Question from death725

If you breed a shiny pokemon, will it be more likely to be shiny than a regular pokemon breeding?

I want a lot of shiny pokemon.

Top Voted Answer

CuddyX answered:

basicly GenV/VI games = X&Y , ORAS are the best for shiny breeding / encountering pokemon but it hass been inplanted into the games since diamond & pearl

The Masuda method involves breeding two Pokemon created in games of different countries. An Egg resulting from such a pairing will have a higher likelihood of being Shiny.
If both Pokemon are foreign to the cartridge but are both from the same country, then the Masuda method will not take effect. Foreign language Pokemon obtained via in-game trades, such as the Meister's Foppa and Lt. Surge's Volty, are treated as being from the same country as the game they were generated in, so they cannot be bred with another Pokemon from the same country for the Masuda method. In Generation IV, if the Masuda method is in effect, so both parents come from different countries, the Everstone will fail to increase the chance of passing on a Nature.
if the game recognizes the two Pokemon in the daycare as having different home locations, then when an Egg is generated, the game will attempt to generate a personality value that results in a Shiny Pokemon up to four extra times in Generation IV and five extra times in Generation V.[2] If the player has the Shiny Charm, the game will make two further attempts to generate a Shiny Pokemon, bringing the total chance up to 1/1024, or eight times more likely than normal.
In Generation VI, the Shiny Charm combined with the Masuda method increases the chance of hatching a Shiny Pokemon to 1/512.

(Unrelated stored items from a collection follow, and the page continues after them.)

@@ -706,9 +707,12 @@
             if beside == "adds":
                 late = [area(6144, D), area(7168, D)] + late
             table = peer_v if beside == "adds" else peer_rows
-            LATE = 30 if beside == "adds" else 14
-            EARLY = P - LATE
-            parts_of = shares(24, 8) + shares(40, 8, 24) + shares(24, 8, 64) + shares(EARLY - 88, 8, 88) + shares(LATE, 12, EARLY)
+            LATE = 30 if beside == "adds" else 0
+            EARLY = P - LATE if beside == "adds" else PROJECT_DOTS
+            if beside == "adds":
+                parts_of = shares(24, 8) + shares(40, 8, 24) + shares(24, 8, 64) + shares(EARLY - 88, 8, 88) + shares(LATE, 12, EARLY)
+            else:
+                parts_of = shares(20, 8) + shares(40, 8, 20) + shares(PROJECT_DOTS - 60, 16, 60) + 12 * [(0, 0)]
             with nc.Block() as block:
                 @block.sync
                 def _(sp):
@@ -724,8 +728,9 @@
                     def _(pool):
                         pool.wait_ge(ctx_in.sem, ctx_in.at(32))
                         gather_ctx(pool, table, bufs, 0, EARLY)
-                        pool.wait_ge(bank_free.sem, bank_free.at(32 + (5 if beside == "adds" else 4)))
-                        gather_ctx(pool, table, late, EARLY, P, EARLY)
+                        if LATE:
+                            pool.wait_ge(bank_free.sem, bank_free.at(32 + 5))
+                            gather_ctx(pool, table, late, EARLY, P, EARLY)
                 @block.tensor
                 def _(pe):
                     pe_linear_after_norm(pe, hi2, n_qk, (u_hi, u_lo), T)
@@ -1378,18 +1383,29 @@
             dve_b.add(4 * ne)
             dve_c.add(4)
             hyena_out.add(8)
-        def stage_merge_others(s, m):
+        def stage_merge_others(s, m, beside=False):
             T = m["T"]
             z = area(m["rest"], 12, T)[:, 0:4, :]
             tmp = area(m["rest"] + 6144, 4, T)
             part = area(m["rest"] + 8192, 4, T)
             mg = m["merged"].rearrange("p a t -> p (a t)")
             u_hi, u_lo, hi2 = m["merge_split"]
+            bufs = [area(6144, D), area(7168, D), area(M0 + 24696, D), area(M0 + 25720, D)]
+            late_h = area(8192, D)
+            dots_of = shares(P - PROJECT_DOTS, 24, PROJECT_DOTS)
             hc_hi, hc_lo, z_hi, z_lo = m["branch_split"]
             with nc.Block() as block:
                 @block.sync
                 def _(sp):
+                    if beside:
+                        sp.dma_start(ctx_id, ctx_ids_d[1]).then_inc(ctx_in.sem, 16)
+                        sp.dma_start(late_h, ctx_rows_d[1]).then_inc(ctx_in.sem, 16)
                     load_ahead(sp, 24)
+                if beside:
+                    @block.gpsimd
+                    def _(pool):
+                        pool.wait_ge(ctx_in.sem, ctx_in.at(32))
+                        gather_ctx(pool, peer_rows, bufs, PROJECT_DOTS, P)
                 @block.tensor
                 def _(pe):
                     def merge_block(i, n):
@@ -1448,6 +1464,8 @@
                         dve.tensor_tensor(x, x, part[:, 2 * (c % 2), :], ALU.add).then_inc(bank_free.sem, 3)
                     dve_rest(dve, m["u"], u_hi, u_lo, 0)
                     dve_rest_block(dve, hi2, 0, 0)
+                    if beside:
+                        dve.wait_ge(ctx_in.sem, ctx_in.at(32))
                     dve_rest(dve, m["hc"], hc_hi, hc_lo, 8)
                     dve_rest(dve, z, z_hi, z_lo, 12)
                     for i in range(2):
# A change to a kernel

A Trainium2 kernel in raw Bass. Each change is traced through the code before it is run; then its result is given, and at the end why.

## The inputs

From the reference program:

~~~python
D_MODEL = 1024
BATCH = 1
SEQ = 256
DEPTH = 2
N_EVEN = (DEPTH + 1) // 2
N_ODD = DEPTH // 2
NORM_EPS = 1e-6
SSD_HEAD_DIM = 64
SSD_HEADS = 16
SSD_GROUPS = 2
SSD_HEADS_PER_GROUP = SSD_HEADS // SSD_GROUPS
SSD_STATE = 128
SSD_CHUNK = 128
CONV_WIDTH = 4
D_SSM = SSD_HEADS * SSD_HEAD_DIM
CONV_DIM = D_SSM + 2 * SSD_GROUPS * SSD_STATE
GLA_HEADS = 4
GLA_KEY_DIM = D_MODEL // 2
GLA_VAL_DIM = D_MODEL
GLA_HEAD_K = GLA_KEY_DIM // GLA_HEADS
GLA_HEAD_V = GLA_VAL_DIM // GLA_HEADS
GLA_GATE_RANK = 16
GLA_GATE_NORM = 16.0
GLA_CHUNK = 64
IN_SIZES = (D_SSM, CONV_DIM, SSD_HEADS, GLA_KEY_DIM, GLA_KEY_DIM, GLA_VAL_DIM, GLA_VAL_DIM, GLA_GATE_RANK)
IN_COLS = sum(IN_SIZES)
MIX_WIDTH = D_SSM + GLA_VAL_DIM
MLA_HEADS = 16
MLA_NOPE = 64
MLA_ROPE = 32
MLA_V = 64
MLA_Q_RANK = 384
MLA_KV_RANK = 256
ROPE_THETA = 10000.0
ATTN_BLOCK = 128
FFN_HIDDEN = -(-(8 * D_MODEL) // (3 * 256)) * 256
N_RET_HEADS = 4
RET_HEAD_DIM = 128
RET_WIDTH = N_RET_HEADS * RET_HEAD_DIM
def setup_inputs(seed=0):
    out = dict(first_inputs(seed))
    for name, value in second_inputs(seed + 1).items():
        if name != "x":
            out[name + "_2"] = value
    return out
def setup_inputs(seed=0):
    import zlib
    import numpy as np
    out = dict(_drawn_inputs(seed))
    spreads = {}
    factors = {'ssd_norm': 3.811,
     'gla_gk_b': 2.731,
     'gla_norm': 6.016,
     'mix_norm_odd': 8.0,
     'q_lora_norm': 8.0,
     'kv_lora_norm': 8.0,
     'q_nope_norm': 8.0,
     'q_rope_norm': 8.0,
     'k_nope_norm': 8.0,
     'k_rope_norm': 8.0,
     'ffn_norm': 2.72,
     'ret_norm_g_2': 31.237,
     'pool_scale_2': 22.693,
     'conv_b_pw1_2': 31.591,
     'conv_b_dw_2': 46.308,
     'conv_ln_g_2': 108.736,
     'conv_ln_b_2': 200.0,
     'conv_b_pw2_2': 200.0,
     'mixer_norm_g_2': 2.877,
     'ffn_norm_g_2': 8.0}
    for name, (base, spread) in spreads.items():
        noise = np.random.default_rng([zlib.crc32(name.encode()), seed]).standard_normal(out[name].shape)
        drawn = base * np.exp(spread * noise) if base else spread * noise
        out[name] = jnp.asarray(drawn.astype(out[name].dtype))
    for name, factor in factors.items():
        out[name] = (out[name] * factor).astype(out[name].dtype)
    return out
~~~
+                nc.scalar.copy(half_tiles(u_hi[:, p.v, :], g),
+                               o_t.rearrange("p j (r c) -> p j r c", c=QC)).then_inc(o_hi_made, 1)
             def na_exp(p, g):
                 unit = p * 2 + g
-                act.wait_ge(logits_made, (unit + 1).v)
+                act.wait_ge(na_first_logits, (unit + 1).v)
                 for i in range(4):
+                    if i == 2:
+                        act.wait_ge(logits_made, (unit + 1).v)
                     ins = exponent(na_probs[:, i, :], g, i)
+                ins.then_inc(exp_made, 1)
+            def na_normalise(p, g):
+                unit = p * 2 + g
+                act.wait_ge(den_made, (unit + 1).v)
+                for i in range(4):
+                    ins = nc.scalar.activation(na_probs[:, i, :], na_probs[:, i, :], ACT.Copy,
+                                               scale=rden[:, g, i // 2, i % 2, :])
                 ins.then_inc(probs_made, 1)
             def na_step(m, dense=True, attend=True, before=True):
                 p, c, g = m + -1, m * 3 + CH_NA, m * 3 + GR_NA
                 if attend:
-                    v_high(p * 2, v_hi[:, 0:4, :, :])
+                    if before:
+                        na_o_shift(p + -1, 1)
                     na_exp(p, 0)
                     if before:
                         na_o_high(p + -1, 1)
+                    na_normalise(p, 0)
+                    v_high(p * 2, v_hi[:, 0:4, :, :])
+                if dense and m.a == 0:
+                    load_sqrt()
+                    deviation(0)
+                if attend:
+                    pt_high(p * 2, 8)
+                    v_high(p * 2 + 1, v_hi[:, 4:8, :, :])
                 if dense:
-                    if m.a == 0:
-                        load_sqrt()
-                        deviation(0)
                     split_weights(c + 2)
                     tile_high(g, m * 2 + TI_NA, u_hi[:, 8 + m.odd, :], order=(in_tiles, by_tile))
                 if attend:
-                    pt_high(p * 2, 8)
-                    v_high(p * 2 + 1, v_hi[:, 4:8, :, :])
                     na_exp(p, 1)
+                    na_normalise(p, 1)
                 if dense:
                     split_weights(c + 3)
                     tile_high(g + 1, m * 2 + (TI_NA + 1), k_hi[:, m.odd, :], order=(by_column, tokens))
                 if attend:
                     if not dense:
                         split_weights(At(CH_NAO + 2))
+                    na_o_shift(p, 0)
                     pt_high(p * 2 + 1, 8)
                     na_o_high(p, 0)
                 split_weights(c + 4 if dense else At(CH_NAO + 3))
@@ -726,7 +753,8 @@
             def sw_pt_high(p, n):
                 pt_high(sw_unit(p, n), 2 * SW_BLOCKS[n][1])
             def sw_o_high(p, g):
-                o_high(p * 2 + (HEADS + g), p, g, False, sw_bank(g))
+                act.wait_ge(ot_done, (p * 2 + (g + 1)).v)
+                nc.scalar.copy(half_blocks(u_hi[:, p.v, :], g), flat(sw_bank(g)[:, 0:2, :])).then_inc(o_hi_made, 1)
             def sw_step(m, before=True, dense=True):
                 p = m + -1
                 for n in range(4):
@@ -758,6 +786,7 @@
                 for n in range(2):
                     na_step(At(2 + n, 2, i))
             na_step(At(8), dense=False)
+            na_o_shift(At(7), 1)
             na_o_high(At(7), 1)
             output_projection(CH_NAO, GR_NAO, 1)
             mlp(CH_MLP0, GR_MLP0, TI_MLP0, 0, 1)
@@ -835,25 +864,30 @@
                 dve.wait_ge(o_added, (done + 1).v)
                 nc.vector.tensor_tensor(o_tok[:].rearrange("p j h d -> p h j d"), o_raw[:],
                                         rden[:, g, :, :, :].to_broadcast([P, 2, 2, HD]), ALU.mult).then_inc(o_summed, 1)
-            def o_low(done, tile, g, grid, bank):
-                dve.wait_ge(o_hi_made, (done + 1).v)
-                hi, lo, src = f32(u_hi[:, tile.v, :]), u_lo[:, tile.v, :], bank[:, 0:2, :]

The Shiny Charm increases the chance of encountering a Shiny Pokemon, both in the wild and through breeding. This is known to stack with other modifiers which increase the Shiny encounter rate, such as the Masuda method.
In Pokemon Black 2 and White 2, the player can receive the Shiny Charm from Professor Juniper after obtaining all the Pokemon in the National Pokedex and then speaking with Cedric Juniper.
In Pokemon X and Y, the player can receive the Shiny Charm from Professor Sycamore after obtaining all the Pokemon in the National Pokedex, with the exception of event Pokemon.
In Pokemon Omega Ruby and Alpha Sapphire, the player can recieve the Shiny Charm from Professor Birch after obtaining all Pokemon in the National Pokedex, with the exception of event Pokemon.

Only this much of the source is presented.